===== Material for this exercise
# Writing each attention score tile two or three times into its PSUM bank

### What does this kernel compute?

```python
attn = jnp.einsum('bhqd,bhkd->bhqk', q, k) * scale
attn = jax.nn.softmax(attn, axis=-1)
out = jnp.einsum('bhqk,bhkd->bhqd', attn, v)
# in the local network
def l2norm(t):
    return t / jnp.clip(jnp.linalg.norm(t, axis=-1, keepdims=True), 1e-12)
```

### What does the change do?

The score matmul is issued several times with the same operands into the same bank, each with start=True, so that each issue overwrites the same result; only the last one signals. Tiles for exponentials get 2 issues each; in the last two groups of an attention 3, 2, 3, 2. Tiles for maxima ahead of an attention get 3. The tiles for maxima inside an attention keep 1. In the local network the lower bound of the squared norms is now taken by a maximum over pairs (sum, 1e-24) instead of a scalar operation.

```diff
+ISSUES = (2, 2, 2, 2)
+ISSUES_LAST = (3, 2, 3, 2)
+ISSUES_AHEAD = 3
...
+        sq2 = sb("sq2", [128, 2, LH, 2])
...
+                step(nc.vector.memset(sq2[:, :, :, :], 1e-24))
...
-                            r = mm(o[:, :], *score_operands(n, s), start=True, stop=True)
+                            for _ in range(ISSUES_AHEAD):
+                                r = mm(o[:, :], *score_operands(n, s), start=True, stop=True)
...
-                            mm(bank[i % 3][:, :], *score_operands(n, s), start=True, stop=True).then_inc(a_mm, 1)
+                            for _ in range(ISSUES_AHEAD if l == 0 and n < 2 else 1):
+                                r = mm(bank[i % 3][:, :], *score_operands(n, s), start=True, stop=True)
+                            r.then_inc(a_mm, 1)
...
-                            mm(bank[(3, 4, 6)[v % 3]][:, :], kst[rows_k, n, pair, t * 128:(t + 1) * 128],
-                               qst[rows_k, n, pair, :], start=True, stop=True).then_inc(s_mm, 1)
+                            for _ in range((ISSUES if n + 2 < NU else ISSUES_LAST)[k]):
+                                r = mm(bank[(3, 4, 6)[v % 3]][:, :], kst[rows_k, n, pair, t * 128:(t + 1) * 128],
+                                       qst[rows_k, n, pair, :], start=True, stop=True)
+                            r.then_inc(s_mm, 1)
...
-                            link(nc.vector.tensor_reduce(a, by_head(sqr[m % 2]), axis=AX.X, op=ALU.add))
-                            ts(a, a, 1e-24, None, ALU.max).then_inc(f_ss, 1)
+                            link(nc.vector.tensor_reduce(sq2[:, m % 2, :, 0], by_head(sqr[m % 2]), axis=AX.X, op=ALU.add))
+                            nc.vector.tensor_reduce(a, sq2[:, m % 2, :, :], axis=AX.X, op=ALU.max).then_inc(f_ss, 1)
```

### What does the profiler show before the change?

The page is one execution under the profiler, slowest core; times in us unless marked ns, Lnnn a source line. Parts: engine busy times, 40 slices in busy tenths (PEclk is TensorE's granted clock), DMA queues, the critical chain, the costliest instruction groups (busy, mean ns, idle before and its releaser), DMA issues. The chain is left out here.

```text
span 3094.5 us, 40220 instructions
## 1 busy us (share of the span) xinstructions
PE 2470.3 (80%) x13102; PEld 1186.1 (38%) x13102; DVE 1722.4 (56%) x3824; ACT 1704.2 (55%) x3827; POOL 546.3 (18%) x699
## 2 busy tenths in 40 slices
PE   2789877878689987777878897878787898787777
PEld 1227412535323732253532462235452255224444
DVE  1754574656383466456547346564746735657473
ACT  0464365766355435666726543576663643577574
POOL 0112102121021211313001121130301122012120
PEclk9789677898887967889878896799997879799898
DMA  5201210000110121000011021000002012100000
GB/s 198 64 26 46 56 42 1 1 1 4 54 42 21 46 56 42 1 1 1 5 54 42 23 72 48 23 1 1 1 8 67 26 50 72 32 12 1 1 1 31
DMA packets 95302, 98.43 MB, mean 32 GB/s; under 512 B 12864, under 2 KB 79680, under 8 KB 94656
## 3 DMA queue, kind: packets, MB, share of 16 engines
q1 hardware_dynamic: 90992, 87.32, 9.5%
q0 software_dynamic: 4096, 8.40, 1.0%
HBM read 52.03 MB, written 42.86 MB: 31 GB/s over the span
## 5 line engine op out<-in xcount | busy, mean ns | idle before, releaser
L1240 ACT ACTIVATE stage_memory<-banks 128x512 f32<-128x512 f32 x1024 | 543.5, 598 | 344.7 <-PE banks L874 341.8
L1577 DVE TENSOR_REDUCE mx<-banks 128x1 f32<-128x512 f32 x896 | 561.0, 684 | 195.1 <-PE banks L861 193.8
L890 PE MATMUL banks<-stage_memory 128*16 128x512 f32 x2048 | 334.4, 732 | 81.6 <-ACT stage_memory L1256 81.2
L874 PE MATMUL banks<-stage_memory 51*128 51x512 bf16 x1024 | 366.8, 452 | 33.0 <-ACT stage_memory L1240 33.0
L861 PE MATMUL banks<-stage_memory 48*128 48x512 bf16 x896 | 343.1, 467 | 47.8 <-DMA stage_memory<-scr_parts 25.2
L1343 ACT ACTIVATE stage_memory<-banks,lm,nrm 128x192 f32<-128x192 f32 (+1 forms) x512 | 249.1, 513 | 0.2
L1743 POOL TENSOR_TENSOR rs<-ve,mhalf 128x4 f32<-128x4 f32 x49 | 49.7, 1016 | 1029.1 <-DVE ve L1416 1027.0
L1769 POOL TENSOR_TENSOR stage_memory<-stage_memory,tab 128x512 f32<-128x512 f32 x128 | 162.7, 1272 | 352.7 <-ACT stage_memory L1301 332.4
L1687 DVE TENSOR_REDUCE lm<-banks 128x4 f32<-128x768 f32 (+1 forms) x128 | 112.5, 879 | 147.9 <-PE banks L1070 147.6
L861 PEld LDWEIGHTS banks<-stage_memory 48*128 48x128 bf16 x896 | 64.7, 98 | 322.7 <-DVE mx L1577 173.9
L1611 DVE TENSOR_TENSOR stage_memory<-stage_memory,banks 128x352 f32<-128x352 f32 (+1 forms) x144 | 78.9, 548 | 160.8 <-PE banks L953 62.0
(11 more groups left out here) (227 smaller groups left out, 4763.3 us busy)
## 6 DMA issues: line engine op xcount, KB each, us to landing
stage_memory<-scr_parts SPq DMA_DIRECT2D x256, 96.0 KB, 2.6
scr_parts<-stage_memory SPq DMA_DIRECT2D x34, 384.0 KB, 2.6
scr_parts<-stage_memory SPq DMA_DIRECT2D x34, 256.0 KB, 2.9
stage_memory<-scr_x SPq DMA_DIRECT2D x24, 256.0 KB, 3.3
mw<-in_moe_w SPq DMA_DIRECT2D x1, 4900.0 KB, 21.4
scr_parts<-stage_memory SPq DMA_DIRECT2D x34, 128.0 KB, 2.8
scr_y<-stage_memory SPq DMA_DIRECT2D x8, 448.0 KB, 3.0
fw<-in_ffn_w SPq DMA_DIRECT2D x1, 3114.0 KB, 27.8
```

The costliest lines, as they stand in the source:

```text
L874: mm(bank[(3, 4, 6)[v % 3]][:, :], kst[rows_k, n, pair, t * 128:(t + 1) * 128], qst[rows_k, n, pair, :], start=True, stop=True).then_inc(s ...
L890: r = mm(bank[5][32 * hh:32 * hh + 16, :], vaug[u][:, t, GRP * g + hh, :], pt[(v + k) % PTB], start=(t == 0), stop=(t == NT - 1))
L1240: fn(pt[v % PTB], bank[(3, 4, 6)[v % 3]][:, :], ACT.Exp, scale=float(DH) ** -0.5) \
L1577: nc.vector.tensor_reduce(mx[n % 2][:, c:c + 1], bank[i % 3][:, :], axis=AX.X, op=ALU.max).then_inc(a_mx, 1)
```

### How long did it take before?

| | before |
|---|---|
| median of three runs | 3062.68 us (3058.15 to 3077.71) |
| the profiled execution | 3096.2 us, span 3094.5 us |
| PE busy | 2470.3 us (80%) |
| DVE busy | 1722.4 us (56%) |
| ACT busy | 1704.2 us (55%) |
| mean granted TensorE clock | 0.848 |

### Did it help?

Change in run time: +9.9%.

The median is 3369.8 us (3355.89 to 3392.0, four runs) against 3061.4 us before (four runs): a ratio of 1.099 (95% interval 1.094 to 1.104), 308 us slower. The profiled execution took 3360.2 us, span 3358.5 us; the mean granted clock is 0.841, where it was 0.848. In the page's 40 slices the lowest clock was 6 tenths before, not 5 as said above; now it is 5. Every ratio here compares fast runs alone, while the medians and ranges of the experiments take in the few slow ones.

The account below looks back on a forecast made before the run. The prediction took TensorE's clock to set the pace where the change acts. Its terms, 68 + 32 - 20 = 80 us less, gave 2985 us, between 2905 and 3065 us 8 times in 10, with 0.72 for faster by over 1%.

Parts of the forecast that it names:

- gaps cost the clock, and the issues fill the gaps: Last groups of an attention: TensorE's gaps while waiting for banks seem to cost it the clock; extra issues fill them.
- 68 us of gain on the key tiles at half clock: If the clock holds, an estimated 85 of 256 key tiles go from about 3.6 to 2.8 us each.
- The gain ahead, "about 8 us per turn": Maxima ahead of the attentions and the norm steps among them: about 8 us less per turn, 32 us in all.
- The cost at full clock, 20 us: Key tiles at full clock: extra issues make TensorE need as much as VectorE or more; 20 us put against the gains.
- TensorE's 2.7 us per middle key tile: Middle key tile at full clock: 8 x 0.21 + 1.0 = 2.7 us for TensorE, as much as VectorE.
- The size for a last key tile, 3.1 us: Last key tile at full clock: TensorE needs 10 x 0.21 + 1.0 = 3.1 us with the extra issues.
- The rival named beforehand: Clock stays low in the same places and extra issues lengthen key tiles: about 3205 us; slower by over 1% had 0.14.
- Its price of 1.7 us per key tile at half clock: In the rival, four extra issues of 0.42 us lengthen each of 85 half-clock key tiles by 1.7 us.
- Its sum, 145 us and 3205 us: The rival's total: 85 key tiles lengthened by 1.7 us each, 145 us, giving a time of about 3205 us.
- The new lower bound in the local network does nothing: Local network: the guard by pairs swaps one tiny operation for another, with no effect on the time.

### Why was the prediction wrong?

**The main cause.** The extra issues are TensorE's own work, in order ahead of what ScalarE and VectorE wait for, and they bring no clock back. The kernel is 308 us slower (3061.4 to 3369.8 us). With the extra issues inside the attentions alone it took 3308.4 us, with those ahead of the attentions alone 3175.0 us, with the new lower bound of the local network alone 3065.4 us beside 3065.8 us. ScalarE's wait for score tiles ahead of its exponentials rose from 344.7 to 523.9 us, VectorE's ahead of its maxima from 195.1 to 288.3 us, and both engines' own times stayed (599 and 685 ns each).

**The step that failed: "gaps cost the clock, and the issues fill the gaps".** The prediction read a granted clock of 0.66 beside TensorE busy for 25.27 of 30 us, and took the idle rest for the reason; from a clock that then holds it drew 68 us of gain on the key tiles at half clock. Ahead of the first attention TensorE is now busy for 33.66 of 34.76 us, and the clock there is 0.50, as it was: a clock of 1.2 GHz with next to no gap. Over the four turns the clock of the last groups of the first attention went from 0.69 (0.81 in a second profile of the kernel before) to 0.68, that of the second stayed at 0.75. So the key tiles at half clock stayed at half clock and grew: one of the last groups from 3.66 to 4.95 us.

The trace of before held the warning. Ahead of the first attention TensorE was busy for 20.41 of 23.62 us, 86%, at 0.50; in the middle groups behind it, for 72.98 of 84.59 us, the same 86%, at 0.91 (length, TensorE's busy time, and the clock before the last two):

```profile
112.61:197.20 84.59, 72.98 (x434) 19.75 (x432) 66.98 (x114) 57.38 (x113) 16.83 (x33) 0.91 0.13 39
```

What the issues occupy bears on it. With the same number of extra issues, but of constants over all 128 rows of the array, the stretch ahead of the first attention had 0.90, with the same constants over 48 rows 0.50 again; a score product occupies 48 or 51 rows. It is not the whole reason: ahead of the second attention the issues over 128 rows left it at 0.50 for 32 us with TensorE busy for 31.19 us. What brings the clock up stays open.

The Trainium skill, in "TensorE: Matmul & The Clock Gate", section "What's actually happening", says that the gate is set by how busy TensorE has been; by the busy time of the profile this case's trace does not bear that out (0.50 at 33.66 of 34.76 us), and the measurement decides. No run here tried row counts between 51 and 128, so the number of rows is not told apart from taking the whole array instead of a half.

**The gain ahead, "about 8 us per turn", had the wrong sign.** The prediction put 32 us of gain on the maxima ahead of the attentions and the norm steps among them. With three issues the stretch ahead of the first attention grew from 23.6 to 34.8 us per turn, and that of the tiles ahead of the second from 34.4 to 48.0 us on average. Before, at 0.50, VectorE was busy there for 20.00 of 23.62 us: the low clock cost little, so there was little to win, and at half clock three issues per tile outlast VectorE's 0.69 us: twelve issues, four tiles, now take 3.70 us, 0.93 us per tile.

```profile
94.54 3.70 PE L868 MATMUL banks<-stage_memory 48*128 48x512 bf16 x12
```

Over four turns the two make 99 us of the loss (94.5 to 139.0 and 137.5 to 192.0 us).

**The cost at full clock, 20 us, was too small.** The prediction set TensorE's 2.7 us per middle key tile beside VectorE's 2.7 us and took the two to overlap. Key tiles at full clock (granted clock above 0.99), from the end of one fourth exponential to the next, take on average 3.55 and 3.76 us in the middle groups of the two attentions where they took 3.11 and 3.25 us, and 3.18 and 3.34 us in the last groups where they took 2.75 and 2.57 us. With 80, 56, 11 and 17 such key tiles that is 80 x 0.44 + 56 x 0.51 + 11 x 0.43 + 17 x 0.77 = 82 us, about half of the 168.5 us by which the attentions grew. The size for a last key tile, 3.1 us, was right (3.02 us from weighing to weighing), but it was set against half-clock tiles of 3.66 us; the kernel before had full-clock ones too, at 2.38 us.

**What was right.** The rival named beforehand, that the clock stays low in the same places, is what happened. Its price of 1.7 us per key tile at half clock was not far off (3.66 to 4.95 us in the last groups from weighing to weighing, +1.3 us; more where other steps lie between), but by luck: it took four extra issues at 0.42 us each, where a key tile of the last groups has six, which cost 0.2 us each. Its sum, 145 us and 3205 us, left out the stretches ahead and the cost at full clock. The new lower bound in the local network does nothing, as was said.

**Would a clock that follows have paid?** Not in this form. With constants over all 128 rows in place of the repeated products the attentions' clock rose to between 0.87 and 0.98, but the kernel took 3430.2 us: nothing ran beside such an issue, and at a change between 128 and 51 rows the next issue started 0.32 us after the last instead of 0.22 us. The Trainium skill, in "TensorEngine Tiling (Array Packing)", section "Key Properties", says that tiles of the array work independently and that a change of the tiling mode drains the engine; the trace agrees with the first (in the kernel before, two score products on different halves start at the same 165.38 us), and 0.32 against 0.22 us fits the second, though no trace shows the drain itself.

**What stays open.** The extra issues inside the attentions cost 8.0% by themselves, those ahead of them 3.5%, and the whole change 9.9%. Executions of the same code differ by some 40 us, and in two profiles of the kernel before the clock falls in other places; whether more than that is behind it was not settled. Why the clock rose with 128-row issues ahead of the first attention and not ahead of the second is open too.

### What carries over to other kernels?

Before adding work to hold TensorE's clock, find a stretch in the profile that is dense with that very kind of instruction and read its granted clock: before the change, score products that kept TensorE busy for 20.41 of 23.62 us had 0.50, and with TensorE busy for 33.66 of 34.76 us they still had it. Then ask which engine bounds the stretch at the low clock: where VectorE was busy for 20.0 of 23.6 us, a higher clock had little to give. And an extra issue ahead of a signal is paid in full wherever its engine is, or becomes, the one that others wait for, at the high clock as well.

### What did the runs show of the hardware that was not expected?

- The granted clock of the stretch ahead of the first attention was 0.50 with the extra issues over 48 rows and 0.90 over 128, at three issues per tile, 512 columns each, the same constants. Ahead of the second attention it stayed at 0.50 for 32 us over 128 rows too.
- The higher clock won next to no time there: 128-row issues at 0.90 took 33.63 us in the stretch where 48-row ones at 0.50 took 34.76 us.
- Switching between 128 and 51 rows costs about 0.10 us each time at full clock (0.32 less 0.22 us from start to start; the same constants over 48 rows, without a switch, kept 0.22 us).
==========
## Assignment:
Starting at the first line of the data above, retype each line exactly until you reach the line containing "### What does the change do?", and include that line too.

## Answer to the exercise:
# Writing each attention score tile two or three times into its PSUM bank

### What does this kernel compute?

```python
attn = jnp.einsum('bhqd,bhkd->bhqk', q, k) * scale
attn = jax.nn.softmax(attn, axis=-1)
out = jnp.einsum('bhqk,bhkd->bhqd', attn, v)
# in the local network
def l2norm(t):
    return t / jnp.clip(jnp.linalg.norm(t, axis=-1, keepdims=True), 1e-12)
```

### What does the change do?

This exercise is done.